**Record extracts:**
[Start of section]
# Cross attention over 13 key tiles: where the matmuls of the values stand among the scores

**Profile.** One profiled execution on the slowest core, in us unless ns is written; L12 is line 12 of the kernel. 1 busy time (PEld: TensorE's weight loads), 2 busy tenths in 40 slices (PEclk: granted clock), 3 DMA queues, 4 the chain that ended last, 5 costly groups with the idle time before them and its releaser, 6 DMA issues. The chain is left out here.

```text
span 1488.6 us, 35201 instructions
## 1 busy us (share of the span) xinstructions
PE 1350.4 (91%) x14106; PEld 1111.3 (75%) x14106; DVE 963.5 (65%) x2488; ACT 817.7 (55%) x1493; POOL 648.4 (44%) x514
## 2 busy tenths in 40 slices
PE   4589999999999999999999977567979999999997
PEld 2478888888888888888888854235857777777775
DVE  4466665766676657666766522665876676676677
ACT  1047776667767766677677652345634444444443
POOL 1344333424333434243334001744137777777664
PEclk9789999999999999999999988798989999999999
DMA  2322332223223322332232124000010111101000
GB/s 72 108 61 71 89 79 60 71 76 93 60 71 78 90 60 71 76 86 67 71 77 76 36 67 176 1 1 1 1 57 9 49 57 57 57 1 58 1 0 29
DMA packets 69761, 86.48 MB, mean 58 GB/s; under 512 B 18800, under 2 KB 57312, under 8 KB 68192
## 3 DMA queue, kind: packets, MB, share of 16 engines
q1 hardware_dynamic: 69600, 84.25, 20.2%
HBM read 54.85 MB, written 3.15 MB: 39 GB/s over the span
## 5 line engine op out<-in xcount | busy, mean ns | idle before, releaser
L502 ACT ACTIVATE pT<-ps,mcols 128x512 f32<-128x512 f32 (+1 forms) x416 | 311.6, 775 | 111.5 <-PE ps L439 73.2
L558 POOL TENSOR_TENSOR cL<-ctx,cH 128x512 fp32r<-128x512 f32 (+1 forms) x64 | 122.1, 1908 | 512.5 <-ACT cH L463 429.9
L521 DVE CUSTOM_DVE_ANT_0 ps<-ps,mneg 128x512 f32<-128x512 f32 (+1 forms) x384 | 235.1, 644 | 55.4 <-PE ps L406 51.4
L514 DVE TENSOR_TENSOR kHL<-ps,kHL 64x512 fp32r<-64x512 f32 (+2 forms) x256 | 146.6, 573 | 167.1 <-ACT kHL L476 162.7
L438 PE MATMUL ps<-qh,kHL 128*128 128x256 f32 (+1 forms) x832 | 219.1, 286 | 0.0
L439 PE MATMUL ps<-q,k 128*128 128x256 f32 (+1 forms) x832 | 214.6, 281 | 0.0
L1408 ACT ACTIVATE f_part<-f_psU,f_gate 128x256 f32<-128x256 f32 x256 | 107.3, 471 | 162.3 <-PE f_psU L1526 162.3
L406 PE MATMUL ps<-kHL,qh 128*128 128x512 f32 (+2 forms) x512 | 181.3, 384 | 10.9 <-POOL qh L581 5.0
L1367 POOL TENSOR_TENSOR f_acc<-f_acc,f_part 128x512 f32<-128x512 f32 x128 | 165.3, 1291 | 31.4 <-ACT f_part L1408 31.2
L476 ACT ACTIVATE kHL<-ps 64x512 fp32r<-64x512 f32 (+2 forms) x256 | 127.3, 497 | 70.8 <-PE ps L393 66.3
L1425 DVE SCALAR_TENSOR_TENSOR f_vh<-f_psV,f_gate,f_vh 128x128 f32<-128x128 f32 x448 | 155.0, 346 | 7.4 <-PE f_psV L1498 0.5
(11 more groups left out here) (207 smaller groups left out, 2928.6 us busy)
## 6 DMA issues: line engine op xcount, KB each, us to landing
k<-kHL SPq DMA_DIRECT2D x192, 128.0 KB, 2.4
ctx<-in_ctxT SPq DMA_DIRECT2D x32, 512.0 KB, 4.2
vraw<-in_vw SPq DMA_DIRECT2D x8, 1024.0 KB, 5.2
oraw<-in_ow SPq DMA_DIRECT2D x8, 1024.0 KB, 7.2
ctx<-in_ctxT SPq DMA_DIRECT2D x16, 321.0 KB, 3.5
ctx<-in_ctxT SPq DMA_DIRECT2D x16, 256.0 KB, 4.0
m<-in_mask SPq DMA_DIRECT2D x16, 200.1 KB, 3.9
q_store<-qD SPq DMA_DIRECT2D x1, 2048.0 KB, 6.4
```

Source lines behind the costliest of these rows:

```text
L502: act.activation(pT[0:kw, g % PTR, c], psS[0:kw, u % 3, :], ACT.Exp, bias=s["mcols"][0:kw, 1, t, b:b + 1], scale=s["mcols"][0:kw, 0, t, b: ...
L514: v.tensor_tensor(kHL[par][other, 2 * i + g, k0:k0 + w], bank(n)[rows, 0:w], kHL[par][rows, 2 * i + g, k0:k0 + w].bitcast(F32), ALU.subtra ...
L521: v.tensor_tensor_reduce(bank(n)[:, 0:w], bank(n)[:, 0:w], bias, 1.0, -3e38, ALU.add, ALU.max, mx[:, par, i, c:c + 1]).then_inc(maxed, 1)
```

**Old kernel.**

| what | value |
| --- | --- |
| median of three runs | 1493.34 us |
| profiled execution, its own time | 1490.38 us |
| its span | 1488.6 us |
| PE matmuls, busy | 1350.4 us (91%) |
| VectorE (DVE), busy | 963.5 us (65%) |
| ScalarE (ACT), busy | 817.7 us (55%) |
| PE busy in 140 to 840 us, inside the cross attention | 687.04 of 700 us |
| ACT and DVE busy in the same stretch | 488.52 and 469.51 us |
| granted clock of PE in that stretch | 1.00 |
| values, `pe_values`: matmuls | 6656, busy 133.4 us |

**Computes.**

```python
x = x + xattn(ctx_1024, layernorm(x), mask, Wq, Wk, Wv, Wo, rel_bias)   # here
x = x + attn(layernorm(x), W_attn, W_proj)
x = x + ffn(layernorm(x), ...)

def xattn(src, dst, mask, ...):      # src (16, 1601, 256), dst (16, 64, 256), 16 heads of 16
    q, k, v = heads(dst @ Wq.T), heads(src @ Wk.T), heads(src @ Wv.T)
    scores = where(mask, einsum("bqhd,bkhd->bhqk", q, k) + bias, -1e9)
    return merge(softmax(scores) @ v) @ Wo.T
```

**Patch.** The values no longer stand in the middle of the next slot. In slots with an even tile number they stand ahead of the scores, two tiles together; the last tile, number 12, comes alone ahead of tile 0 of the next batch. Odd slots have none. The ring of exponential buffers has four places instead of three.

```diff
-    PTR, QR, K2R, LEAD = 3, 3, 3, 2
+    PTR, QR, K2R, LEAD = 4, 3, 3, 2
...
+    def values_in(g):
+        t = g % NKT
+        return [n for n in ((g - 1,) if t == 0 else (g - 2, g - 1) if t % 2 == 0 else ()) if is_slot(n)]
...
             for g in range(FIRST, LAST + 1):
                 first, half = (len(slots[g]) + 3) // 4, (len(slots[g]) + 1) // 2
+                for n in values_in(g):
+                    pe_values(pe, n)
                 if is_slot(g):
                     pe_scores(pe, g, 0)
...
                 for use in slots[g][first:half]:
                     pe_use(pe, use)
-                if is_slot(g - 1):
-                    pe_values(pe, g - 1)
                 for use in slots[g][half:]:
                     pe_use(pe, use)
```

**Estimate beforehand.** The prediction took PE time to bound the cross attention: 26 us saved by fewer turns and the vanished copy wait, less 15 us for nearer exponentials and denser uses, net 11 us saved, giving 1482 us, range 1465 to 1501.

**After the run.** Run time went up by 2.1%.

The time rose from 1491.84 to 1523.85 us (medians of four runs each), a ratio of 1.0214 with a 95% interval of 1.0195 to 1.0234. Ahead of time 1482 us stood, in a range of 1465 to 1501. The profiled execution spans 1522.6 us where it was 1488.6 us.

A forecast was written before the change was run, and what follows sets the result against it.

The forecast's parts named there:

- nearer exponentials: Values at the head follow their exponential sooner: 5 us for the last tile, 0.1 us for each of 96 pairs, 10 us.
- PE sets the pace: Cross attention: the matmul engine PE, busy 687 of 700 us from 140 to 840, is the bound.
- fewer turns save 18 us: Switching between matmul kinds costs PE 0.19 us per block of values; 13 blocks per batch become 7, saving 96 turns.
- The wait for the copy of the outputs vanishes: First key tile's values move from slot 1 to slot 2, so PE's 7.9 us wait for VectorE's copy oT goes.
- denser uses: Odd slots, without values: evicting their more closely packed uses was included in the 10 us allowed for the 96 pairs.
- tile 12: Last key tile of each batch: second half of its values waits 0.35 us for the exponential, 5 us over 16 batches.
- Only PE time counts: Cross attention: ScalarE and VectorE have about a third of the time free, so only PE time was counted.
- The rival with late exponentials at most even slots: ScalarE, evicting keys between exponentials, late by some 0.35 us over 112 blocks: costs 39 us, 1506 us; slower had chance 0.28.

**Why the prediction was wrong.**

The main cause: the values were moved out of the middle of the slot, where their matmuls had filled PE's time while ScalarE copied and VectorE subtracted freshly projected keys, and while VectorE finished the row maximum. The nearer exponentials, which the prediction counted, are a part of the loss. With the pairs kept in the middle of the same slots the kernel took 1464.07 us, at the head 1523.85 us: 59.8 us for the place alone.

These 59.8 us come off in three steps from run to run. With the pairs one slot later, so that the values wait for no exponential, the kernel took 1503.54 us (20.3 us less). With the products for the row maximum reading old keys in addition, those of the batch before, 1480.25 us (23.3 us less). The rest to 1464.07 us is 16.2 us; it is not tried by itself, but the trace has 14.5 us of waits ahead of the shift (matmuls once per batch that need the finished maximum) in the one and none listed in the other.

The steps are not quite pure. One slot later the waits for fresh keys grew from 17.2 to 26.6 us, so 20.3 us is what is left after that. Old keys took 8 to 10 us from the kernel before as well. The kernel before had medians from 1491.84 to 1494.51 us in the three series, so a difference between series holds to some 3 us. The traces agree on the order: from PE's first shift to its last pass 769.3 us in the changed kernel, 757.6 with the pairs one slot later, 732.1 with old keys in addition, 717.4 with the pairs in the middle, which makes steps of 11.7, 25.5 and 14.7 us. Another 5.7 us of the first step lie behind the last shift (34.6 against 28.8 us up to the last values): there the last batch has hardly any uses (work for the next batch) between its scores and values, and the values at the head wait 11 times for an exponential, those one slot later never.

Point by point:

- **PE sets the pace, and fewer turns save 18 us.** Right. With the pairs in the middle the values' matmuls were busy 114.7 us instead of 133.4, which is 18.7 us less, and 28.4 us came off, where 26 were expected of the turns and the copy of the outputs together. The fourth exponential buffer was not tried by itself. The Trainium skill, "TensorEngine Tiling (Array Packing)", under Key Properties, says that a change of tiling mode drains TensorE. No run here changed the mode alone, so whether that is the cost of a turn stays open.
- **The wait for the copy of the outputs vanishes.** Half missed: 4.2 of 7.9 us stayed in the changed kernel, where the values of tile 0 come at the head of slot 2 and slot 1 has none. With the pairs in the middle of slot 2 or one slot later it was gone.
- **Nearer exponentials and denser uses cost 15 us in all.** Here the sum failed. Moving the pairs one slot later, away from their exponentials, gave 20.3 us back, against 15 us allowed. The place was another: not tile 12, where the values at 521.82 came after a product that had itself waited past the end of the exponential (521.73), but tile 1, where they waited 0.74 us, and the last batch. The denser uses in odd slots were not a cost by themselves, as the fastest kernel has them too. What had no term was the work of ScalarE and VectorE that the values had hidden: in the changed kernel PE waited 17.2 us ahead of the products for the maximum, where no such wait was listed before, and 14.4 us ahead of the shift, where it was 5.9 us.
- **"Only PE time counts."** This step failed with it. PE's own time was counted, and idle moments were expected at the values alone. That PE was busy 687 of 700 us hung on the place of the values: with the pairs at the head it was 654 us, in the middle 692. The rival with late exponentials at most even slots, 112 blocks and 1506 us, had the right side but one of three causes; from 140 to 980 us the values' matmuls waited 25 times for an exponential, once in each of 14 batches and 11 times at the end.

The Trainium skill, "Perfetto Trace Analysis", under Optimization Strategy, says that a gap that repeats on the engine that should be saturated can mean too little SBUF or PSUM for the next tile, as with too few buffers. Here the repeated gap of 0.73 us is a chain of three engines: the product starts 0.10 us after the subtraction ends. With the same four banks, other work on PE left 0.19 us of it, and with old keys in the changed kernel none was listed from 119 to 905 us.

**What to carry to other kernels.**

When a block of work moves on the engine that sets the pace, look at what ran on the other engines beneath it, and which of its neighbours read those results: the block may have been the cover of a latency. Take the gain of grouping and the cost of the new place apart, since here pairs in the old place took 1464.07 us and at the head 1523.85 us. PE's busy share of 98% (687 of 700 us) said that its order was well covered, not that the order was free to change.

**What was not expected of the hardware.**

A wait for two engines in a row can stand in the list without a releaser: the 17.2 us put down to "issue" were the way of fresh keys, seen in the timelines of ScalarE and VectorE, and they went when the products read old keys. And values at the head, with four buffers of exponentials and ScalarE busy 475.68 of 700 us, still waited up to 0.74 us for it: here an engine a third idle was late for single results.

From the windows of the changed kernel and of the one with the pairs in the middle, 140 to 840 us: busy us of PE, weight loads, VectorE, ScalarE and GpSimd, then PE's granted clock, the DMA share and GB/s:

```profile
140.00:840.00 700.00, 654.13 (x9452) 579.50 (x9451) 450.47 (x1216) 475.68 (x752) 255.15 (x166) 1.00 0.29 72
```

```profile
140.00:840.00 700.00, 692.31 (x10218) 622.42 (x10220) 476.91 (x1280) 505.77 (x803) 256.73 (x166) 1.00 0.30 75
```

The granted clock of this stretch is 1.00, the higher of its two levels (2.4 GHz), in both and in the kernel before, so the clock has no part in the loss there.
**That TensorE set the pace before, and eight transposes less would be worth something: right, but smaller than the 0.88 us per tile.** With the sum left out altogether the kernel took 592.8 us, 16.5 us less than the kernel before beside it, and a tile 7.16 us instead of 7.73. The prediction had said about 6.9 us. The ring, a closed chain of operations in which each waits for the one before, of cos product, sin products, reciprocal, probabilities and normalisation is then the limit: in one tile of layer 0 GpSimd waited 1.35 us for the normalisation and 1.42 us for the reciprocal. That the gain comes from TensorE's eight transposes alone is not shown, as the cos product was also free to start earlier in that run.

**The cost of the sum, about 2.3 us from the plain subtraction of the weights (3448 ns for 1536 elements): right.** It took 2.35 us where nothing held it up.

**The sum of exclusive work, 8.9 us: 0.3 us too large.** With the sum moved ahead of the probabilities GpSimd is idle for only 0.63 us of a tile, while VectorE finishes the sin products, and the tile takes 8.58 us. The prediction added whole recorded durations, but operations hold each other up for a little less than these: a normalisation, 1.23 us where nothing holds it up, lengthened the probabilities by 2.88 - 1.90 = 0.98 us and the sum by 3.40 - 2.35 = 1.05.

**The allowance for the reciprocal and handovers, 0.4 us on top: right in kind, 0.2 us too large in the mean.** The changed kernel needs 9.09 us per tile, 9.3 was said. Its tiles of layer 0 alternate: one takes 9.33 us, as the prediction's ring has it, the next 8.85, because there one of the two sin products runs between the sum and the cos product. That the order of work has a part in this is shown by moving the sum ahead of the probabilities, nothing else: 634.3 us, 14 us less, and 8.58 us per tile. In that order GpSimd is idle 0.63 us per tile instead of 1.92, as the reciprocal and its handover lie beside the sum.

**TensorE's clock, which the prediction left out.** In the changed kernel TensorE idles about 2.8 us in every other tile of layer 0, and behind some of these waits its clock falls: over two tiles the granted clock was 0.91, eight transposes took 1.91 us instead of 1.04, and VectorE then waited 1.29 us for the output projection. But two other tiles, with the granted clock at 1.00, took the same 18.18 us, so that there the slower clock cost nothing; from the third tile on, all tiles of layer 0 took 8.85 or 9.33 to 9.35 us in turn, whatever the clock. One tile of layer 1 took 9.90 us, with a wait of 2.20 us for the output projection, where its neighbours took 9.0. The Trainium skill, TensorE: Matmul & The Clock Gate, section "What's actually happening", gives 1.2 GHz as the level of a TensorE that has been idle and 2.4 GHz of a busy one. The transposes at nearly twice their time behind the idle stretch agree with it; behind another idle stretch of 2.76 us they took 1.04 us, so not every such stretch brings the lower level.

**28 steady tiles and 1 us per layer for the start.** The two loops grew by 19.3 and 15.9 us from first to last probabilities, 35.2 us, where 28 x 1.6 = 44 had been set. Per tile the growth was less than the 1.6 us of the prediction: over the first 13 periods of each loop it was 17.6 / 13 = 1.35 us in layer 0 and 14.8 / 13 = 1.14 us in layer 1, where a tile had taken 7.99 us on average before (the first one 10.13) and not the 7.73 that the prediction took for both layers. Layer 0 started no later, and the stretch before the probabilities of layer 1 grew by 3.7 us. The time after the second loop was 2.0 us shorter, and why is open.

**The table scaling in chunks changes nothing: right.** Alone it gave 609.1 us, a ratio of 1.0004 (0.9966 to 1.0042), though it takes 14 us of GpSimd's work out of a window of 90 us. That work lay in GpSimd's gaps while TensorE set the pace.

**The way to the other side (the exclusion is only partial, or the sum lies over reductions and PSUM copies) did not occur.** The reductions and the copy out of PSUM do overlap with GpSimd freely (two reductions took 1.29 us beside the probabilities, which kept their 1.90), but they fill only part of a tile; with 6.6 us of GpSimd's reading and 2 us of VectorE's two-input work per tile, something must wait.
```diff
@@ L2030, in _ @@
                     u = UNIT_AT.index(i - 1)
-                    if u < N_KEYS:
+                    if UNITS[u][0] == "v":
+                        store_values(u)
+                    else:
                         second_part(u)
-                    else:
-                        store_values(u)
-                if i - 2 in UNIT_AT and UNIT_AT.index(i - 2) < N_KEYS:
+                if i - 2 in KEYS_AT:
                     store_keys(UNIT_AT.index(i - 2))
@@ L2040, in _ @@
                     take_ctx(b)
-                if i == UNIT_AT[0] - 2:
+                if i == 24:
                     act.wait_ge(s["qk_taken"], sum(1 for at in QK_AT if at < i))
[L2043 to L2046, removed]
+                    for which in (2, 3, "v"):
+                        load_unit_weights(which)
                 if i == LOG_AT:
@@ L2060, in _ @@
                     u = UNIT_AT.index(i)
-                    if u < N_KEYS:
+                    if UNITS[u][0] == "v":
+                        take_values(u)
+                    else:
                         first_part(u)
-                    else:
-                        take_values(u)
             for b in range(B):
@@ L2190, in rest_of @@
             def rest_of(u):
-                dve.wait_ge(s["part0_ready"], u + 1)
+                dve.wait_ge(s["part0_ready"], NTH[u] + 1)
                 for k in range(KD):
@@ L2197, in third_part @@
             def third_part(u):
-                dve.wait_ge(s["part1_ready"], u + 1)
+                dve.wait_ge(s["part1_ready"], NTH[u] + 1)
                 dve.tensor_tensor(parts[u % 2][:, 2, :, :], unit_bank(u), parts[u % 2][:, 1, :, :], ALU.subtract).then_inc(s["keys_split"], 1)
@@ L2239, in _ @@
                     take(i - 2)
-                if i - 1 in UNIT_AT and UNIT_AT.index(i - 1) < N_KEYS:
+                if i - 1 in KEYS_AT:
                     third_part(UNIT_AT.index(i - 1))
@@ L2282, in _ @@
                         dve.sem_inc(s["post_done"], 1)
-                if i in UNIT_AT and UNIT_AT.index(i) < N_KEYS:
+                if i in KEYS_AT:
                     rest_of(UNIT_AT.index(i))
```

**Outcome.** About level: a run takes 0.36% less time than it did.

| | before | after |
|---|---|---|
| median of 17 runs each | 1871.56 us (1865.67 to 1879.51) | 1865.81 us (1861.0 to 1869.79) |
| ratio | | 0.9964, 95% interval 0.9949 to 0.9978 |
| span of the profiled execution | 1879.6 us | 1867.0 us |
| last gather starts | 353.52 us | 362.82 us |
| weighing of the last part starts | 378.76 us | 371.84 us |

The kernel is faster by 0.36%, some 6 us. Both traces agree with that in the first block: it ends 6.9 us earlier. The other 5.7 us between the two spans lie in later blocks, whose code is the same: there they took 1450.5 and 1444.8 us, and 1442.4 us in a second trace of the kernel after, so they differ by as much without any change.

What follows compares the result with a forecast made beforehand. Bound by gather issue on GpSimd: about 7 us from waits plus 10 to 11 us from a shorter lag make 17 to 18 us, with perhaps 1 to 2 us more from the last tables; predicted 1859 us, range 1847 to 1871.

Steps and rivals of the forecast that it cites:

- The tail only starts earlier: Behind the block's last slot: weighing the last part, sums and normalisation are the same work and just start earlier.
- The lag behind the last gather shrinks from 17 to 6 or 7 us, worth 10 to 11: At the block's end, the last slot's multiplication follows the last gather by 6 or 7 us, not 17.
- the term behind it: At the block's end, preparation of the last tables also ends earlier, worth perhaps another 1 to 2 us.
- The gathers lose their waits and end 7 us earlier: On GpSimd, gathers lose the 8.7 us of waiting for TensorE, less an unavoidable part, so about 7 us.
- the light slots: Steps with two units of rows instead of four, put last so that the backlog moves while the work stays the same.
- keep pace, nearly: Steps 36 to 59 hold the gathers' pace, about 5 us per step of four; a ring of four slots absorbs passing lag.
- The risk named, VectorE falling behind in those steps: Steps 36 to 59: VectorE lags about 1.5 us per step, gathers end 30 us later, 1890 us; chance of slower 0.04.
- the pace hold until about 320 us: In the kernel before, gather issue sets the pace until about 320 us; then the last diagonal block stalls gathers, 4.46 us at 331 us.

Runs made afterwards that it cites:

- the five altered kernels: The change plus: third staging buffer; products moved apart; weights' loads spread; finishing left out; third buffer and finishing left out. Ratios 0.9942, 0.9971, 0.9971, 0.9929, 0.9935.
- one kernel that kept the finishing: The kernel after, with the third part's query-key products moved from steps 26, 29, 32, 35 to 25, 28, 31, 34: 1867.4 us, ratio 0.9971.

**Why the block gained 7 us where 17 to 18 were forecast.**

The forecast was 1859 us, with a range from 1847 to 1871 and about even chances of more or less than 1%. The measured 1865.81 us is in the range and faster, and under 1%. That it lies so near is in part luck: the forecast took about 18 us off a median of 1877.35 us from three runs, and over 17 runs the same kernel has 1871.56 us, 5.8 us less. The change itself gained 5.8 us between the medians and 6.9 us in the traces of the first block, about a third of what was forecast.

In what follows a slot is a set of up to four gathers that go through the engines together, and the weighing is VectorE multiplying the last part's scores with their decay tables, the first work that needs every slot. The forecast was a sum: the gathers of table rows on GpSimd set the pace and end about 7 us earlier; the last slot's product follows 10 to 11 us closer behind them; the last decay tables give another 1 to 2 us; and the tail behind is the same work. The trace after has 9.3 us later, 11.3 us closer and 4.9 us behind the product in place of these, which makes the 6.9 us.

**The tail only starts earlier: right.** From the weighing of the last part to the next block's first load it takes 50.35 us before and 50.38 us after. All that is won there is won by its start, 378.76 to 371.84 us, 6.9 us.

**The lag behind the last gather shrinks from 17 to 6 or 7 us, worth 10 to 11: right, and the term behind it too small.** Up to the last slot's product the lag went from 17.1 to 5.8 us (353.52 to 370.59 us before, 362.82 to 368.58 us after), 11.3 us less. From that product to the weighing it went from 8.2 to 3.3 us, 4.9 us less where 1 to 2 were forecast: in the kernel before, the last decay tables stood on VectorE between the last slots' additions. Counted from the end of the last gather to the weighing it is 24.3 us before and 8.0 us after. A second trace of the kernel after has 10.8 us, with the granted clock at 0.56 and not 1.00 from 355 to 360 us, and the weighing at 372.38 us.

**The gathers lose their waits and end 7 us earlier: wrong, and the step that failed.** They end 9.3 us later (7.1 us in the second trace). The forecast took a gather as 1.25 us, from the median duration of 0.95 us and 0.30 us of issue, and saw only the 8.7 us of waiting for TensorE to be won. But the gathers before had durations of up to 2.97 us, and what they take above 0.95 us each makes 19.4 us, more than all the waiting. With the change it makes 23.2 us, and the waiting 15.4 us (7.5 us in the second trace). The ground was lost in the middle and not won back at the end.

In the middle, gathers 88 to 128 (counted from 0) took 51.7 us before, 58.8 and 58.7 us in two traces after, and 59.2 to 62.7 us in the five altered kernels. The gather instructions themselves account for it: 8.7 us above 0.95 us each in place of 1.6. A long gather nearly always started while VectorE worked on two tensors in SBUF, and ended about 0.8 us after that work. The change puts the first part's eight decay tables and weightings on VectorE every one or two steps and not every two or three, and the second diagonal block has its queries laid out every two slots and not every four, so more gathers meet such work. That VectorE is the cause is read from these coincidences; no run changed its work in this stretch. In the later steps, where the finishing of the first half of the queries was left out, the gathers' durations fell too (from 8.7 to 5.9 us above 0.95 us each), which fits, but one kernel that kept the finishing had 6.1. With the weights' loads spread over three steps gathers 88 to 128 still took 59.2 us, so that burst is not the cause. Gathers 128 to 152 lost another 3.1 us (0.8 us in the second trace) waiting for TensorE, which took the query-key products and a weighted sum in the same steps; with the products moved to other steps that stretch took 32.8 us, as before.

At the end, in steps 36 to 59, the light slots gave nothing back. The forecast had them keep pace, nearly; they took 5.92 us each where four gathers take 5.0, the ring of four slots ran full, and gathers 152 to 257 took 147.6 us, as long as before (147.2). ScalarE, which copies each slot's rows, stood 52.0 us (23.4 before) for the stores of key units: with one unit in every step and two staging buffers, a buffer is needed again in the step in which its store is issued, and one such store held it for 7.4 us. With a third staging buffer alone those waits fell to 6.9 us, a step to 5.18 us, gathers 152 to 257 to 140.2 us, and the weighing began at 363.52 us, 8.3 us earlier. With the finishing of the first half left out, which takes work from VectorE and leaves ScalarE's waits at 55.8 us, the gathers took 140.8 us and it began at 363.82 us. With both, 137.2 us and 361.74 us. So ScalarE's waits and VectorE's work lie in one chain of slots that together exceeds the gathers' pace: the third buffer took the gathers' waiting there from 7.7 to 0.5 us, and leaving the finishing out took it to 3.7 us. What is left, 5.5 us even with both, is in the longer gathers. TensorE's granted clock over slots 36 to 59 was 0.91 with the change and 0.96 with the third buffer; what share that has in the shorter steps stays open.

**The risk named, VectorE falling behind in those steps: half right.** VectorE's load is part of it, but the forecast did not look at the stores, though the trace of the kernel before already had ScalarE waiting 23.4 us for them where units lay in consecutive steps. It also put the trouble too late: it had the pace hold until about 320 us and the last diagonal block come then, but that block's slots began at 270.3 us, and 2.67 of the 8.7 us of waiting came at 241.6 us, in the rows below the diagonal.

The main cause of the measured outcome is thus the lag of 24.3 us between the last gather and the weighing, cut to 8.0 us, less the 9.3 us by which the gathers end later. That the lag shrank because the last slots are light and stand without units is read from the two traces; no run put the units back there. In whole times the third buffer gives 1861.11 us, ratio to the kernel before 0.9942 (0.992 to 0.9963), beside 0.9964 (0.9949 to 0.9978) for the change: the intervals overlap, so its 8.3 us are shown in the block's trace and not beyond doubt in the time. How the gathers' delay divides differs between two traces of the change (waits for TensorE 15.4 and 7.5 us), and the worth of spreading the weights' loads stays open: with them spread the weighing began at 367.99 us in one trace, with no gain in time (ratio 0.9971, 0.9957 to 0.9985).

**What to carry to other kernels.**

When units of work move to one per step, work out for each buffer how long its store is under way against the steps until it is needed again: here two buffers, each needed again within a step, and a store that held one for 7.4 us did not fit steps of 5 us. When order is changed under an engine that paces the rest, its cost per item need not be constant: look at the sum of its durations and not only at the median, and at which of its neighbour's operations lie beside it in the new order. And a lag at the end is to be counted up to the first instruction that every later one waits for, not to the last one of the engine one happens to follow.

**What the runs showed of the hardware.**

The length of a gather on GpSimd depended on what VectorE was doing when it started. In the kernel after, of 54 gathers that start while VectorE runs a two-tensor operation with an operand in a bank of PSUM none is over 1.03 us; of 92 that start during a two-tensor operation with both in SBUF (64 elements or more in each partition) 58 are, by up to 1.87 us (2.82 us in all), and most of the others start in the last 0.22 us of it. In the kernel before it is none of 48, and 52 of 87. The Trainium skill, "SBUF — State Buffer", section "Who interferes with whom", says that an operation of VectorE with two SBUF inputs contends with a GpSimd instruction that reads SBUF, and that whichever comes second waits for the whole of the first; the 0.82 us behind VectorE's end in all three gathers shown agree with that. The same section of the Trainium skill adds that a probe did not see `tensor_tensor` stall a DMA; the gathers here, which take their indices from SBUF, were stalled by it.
[End of section]
**What to produce:** Look back at the entries above and repeat, unchanged, every line from the line holding "- keep pace, nearly: Steps" through the line holding "The forecast was 1859".

**Exercise output:**
- keep pace, nearly: Steps 36 to 59 hold the gathers' pace, about 5 us per step of four; a ring of four slots absorbs passing lag.
- The risk named, VectorE falling behind in those steps: Steps 36 to 59: VectorE lags about 1.5 us per step, gathers end 30 us later, 1890 us; chance of slower 0.04.
- the pace hold until about 320 us: In the kernel before, gather issue sets the pace until about 320 us; then the last diagonal block stalls gathers, 4.46 us at 331 us.

Runs made afterwards that it cites:

- the five altered kernels: The change plus: third staging buffer; products moved apart; weights' loads spread; finishing left out; third buffer and finishing left out. Ratios 0.9942, 0.9971, 0.9971, 0.9929, 0.9935.
- one kernel that kept the finishing: The kernel after, with the third part's query-key products moved from steps 26, 29, 32, 35 to 25, 28, 31, 34: 1867.4 us, ratio 0.9971.

**Why the block gained 7 us where 17 to 18 were forecast.**

The forecast was 1859 us, with a range from 1847 to 1871 and about even chances of more or less than 1%. The measured 1865.81 us is in the range and faster, and under 1%. That it lies so near is in part luck: the forecast took about 18 us off a median of 1877.35 us from three runs, and over 17 runs the same kernel has 1871.56 us, 5.8 us less. The change itself gained 5.8 us between the medians and 6.9 us in the traces of the first block, about a third of what was forecast.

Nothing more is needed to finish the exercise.